A chronology of the situation at two nuclear power plants

4 min read
Japan Earthquake: The Nuclear Emergency from the Beginning

Editor's Note: This is part of our ongoing news coverage of Japan's earthquake and nuclear emergency. John Boyd is an IEEE Spectrum contributor reporting from Kawasaki, Japan.

Here's the story of Japan's nuclear emergency from the first jolt to what was known midday Sunday:

After Japan was struck by its biggest-ever recorded earthquake on 11 March, and then was hit by a devastating tsunami an hour later, the country now faces a third potential catastrophe in the form of a nuclear meltdown.

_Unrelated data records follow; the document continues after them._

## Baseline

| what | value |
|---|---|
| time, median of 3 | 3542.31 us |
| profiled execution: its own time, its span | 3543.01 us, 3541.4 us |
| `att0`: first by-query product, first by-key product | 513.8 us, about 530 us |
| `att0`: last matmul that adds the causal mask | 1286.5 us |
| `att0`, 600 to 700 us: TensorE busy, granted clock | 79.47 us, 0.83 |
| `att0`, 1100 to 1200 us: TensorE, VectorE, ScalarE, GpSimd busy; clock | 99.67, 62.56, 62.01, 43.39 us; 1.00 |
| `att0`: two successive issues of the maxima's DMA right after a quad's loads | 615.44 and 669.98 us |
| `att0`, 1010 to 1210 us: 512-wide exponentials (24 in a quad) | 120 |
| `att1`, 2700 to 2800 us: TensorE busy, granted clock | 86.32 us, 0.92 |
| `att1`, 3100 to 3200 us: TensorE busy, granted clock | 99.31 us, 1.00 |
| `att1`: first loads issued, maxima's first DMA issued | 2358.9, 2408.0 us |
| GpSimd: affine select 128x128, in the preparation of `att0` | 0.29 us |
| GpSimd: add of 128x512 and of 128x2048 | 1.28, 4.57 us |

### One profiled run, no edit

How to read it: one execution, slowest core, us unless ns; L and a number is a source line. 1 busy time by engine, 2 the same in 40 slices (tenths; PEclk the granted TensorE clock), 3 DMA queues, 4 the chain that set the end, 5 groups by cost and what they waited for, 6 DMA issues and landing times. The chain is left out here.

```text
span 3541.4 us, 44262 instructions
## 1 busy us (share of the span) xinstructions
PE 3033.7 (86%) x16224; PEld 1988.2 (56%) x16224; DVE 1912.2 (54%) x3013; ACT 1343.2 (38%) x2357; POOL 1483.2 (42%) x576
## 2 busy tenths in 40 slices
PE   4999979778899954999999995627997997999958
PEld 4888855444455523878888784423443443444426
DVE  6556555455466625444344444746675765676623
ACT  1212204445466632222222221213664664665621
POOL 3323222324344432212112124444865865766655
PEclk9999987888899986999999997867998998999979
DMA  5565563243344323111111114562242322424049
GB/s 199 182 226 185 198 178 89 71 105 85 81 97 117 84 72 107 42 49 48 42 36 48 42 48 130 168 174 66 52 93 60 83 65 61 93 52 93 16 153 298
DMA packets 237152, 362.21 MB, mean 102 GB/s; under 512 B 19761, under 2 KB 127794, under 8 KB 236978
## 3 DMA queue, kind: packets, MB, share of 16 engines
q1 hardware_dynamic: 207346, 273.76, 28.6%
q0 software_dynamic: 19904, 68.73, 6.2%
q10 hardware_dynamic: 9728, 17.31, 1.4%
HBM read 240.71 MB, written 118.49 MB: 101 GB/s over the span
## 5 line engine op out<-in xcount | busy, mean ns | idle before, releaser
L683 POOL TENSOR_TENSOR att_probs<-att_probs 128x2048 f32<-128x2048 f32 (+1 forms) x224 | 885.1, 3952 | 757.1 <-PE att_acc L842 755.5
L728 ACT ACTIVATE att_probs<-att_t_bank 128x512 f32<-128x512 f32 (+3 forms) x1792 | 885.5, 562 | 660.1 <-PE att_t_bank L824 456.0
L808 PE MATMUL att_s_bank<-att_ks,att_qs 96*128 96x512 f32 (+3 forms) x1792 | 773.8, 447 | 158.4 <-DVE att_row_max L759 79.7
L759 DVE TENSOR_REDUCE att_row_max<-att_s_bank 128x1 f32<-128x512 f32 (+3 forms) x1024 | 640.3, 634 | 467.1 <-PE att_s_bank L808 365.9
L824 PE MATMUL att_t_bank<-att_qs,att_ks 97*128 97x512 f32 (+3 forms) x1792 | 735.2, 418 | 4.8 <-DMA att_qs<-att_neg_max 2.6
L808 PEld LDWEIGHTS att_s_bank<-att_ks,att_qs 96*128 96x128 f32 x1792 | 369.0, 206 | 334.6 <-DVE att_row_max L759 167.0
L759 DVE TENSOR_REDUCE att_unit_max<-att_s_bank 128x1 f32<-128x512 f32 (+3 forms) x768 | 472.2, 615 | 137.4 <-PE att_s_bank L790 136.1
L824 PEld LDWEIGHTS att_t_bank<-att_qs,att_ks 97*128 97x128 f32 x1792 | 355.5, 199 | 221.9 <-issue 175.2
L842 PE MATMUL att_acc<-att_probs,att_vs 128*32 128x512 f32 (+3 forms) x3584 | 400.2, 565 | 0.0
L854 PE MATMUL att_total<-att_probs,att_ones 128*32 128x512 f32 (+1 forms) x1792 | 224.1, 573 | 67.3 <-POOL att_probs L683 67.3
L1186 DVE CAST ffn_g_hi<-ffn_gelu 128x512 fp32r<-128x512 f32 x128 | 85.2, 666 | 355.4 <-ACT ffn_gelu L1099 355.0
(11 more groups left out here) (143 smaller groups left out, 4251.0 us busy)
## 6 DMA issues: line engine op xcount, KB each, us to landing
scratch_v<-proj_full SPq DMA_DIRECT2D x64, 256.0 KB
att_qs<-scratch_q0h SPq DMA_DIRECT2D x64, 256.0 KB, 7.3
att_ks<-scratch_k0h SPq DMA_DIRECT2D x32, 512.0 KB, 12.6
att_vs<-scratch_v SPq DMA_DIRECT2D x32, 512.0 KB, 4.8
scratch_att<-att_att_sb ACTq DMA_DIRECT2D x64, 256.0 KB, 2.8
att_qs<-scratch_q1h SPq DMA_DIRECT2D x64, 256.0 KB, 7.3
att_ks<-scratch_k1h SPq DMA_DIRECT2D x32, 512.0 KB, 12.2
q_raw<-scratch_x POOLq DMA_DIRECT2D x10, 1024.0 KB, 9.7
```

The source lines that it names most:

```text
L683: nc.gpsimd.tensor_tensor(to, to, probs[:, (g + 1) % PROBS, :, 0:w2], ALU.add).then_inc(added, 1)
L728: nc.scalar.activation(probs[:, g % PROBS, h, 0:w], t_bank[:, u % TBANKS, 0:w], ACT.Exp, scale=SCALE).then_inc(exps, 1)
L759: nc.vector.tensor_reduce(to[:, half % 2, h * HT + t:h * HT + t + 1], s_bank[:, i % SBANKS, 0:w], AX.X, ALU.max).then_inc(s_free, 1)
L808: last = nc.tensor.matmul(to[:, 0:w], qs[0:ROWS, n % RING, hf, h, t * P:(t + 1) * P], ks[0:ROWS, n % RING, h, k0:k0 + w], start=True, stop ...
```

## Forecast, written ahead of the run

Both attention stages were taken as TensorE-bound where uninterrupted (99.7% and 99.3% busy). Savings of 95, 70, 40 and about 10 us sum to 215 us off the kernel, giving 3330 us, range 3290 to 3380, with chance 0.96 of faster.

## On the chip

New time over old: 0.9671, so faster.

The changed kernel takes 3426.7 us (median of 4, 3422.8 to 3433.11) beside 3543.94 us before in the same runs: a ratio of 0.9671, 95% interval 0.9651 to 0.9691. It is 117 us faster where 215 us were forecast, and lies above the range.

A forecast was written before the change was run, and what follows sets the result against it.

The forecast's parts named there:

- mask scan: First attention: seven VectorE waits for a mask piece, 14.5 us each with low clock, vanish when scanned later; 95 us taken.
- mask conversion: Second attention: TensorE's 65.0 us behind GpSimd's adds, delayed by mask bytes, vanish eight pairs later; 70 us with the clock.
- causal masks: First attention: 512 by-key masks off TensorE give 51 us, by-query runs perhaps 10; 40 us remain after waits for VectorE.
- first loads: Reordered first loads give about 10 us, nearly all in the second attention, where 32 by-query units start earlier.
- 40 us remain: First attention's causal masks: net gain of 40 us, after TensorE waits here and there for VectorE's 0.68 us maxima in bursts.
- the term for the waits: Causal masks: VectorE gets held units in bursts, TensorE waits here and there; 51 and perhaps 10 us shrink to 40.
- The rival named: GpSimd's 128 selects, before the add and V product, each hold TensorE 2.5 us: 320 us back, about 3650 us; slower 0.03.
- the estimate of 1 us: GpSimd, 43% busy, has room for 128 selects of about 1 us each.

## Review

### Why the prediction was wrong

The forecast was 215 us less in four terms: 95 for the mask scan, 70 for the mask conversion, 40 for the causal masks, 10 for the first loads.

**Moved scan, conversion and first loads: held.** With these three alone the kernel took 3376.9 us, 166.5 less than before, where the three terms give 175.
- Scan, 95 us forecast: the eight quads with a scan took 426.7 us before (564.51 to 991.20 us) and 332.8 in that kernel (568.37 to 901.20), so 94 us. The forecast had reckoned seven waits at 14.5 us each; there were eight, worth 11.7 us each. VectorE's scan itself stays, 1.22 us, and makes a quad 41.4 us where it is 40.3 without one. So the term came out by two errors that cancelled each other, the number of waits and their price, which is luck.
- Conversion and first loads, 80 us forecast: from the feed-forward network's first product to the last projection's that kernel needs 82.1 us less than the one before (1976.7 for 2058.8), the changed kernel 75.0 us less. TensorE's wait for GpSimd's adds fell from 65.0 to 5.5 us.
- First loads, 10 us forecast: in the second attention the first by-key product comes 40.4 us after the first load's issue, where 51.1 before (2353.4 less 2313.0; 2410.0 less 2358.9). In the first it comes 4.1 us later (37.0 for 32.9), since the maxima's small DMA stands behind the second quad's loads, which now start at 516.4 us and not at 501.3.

The epicenter of the massive earthquake (whose magnitude has been upgraded to 9.0, from the previous 8.8) was some 130 kilometers off the coast of Miyagi Prefecture in northeastern Japan. The earthquake occurred at 2:46 Friday afternoon and caused damage and disruption along much of the coast of eastern Honshu, the country’s largest island. Tokyo, located some 300 km south of the worst-hit areas, also felt the impact: all train and plane services were halted, stranding millions of commuters. The temblor was soon followed by a tsunami with waves as high as 10 meters that swamped coastal areas in northeastern Japan, where most of the 1000 deaths initially reported occurred. A Kyodo News report on Saturday said 1800 were feared dead or missing, while another report said all contact had been lost with some 10,000 people in the town of Minami Sanriku in Miyagi Prefecture.

As if this double whammy weren’t enough to deal with, the country is now facing a third calamity from two malfunctioning nuclear power plants.

Despite being an earthquake-prone country, Japan has 55 nuclear reactors in operation. Nuclear plants generate some 30 percent of Japan’s electricity, and with a significant number of reactors automatically shut down, the government is warning that power cuts are likely. Four nuclear plants are located along the coast near to the earthquake’s epicenter.

Yukio Edano, the government’s chief cabinet secretary, urged everyone to help by conserving electricity.

With a number of nuclear plants located in the northeast, Prime Minister Naoto Kan was quick to establish an emergency group and issued a statement at 5:00 p.m. Friday saying, “We have no reports of any radioactive materials … affecting the surrounding areas.”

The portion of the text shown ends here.